Gabbard came of age as her parents led increasingly public campaigns against marriage equality and gay rights

Gabbard, who identifies today as a Hindu, describes criticism of her ties to Science of Identity as bigotry. Alexa Henning, a spokeswoman for Gabbard, described such criticism as “Hinduphobia” and said that Gabbard “is not nor has ever been affiliated” with Science of Identity. Yet there can be little doubt that Butler had an effect on Gabbard’s spiritual outlook and her pathway through politics: a fascination with figures of authority who demanded deference would mark her public career.

Butler was particularly vociferous in his denunciation of homosexuality – a cause also taken up by the Gabbard family. On a weekend afternoon in June 1991, at the second annual Gay and Lesbian Pride Parade along Waikiki beach, Carol Gabbard turned up with a tiny group of counter-protesters. She stood beside two men dressed as grim reapers who carried signs proclaiming: “Homosexuality, Lifestyle of Death”. Carol Gabbard was by then a mother of five. Tulsi, the fourth child, was 11 years old.

Gabbard came of age as her parents led increasingly public campaigns against marriage equality and gay rights. The family paid a price: a local radio station cancelled Mike Gabbard’s talk show because the managers found his views unacceptable. A restaurant he ran closed, Mike said, because of picketing. Yet Mike persisted and went on to become president of the Alliance for Traditional Marriage-Hawaii, a state-wide advocacy network.

The Gabbard family pose for a family photo in 1984. From left to right: Mike, Tulsi, Jai, Narayan, Bhakti, Vrindavan, Carol

Tulsi, who was mainly home-schooled by her mother and father, adopted her parents’ beliefs as a teenager. In 2000, when she was 19, her mother ran for the school board. Tulsi joined Carol and Mike at a public demonstration against protections for gay students in Honolulu. “I’m here to support my parents and what they are doing 100%,” Tulsi told a reporter from the Honolulu Advertiser. “Everything they are accusing us of – hate and harassment – they seem to be doing the same thing.”

In 2002 Tulsi ran as a Democrat for an open seat in the lower chamber of Hawaii’s state legislature. Although Hawaii reliably votes Democratic, her views were not disqualificatory – the state has a streak of social conservatism dating to the influence of Christian missionaries during the 19th century.

She found campaigning uncongenial. She was “an introvert by nature” who struggled when she was younger with anxiety, she recalled in a lengthy interview given 18 months ago to the Veterans Project, an oral-history group. On many days she had to force herself to get out of her car and knock on doors.
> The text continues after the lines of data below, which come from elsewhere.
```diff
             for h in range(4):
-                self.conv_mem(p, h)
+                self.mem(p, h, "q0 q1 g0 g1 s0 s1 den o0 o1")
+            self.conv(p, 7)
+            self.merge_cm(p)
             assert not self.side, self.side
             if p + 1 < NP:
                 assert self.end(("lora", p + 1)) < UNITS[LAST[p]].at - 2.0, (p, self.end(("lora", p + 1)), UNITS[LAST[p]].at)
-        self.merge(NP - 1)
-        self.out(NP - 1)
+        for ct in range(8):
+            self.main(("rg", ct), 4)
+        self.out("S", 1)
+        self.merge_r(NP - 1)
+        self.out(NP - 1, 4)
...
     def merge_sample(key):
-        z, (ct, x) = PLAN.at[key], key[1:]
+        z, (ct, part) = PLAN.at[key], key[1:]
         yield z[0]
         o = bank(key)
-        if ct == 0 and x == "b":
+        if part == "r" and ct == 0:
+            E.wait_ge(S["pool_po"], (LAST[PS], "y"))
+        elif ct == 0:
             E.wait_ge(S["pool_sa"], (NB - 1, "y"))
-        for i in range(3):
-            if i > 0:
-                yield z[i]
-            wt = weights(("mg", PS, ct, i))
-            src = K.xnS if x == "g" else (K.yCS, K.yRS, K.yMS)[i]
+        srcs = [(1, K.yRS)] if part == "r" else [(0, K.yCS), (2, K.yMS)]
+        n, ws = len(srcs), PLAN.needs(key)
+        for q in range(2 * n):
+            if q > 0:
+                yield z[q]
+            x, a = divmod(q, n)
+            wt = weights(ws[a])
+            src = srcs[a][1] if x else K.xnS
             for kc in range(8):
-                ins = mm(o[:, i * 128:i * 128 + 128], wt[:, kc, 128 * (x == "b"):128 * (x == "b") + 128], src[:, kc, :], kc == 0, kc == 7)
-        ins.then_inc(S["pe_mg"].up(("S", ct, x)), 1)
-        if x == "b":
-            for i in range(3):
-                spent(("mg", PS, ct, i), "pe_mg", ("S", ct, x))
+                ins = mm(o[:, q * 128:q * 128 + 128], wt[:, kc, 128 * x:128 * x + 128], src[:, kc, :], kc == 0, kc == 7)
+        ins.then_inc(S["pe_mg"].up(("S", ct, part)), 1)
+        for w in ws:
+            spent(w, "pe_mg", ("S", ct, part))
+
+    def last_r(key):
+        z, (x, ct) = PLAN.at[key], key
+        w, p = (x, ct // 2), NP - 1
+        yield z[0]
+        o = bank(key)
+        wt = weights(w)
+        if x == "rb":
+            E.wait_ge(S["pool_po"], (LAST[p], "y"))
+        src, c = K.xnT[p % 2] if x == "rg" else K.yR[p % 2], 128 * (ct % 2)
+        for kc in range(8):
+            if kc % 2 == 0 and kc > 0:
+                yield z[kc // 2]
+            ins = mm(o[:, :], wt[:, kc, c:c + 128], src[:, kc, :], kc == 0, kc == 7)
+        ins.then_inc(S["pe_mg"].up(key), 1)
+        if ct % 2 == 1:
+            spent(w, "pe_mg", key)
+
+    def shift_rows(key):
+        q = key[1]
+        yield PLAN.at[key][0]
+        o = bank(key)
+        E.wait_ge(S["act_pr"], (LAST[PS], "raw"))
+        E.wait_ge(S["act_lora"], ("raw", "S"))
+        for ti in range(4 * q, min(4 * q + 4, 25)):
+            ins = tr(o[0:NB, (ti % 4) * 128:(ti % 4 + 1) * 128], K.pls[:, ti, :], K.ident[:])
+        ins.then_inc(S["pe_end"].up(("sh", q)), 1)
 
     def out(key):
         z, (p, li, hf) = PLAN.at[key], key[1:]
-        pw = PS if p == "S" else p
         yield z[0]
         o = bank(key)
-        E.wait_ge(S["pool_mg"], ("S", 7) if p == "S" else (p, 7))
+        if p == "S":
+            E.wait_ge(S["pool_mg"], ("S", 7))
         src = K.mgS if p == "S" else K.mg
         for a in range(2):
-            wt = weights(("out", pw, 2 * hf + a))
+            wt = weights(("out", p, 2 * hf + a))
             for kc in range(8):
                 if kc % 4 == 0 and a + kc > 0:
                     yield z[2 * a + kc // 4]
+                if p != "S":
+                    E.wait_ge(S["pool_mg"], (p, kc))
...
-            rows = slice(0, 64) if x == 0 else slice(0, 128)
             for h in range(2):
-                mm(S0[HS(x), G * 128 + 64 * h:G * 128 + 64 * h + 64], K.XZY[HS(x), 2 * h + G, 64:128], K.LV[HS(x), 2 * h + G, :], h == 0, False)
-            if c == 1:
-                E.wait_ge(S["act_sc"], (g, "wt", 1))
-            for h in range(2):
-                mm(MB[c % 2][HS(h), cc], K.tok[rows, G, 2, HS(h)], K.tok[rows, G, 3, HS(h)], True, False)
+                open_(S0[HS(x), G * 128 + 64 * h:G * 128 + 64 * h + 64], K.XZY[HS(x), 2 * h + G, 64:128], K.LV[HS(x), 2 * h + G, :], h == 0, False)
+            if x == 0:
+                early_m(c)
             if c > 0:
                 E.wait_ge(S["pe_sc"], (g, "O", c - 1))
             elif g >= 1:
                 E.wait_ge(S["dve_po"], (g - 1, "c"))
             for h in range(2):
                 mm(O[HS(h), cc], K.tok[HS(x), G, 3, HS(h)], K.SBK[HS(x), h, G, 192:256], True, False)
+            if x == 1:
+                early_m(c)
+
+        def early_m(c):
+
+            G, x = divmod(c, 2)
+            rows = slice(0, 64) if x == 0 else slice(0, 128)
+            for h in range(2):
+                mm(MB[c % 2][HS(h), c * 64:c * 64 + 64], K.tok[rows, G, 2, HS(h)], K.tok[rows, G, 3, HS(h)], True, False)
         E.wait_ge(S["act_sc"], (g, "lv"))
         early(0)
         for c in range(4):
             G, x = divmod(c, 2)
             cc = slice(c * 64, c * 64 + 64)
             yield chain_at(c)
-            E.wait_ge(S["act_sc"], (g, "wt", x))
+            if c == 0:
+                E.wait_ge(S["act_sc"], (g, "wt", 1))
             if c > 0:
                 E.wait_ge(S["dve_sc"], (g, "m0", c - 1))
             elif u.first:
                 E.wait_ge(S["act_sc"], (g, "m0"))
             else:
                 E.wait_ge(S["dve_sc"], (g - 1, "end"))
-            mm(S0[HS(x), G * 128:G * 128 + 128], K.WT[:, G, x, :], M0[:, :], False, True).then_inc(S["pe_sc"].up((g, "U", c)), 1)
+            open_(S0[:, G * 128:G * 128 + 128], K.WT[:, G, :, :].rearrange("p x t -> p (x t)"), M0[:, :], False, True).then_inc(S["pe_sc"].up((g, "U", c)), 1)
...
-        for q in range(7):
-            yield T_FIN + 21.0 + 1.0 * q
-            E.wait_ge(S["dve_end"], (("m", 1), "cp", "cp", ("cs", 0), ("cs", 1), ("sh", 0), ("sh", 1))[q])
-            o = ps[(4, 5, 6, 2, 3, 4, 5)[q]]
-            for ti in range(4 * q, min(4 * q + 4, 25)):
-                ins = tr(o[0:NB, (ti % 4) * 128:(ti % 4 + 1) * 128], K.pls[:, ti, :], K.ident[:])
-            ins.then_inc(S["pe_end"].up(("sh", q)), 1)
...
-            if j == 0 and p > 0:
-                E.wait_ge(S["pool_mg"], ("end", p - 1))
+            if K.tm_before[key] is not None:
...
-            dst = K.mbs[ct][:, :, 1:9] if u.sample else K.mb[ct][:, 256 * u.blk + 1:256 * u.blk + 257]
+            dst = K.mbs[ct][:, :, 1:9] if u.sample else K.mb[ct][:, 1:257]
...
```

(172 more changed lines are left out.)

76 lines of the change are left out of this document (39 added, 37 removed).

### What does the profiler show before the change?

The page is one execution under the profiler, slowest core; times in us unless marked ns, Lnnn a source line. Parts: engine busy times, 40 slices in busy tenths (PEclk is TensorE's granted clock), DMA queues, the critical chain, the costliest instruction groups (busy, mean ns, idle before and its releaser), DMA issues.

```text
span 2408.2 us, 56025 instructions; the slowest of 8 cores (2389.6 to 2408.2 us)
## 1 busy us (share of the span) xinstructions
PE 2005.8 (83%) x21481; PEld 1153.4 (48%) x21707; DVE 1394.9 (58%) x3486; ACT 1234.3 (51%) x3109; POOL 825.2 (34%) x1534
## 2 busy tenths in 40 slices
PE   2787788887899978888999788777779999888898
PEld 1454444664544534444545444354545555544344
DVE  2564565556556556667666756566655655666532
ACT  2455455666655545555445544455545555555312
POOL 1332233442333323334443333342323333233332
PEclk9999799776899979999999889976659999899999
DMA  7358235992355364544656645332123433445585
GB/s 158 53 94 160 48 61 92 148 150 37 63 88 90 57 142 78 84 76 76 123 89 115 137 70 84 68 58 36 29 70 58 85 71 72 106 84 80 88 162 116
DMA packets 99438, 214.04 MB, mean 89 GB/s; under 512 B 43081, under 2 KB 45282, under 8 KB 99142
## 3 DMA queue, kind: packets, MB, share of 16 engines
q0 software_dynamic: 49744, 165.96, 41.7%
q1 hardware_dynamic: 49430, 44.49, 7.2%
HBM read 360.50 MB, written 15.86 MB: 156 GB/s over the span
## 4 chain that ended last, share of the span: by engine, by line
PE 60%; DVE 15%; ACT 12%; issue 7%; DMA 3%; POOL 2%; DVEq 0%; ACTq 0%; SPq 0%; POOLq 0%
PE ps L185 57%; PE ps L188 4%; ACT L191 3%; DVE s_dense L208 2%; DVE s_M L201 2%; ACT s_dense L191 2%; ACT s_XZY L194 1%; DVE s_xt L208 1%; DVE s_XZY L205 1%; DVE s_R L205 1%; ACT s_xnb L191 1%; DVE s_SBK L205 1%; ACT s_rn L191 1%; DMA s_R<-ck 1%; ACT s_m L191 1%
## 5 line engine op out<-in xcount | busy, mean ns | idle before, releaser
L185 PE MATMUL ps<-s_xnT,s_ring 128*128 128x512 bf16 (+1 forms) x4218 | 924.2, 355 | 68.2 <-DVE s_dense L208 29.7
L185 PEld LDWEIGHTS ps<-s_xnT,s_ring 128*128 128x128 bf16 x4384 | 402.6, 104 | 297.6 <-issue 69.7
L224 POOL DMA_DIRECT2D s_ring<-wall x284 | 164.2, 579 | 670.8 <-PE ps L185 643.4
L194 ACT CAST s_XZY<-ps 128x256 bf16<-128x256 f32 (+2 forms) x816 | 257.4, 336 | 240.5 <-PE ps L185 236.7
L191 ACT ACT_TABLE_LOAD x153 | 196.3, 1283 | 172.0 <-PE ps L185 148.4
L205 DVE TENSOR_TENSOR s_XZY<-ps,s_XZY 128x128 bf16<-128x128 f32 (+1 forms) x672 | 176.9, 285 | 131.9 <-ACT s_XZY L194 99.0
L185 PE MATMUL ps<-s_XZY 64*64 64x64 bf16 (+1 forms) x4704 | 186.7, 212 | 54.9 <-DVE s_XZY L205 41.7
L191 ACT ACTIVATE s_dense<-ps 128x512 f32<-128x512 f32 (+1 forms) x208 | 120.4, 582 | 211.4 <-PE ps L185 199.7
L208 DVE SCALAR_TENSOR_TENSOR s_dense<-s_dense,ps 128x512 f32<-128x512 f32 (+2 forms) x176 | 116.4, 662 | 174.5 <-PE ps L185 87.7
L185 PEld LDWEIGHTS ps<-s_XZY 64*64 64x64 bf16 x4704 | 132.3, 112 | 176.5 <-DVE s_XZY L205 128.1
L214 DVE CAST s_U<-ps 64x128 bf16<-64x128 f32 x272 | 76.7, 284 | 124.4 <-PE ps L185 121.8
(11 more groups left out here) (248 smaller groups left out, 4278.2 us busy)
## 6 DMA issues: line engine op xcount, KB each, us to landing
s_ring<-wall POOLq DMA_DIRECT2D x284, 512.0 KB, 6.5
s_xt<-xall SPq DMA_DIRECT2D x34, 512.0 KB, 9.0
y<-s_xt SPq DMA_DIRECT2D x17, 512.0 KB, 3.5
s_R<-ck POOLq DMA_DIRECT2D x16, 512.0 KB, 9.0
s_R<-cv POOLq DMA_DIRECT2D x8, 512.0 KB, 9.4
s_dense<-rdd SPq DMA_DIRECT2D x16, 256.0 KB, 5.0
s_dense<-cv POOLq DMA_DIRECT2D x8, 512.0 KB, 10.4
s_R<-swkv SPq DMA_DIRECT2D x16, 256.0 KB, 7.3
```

If “anyone I grew up with had said, ‘Tulsi, you’re going to be the one who runs for president one day,’ I would have laughed my ass off.”

She showed her capacity to bend her principles when it was expedient by reversing her opposition to gay marriage, saying that military service had broadened her perspective

On a candidate questionnaire she listed her occupation as martial-arts instructor and said she was qualified for elected office because of the work she had done with her father to block gay marriage: “I learned that real leaders are willing to make personal sacrifices for the common good.”

Buoyed up by name recognition, Gabbard won a four-way race with 43% of the vote. As the results came in, photographers captured her smiling and bedecked in flowers, sitting beside her father, who won a Honolulu city council seat the same night. The election affirmed politics as the family business. More than two decades later, Mike Gabbard is still in office, currently as a state senator.

The 9/11 attacks were a formative experience for Gabbard, who was 20 when they happened. She “hadn’t put much thought into foreign policy or the geopolitical threats facing Hawaii and our nation”, she told the Veterans Project, but her instinct after the attacks was to go “after the guys who did this”.

Gabbard had not yet finished college, so despite her preternatural achievements in elected politics, she enlisted as an entry-level private. When her part-time National Guard unit was called up for full-time duty in Iraq, she could have opted out. Instead she chose to go. She toyed with running for re-election for her seat in the state legislature in 2004, but ultimately withdrew as she prepared to ship out, bringing to an end her brief first stint as a professional politician.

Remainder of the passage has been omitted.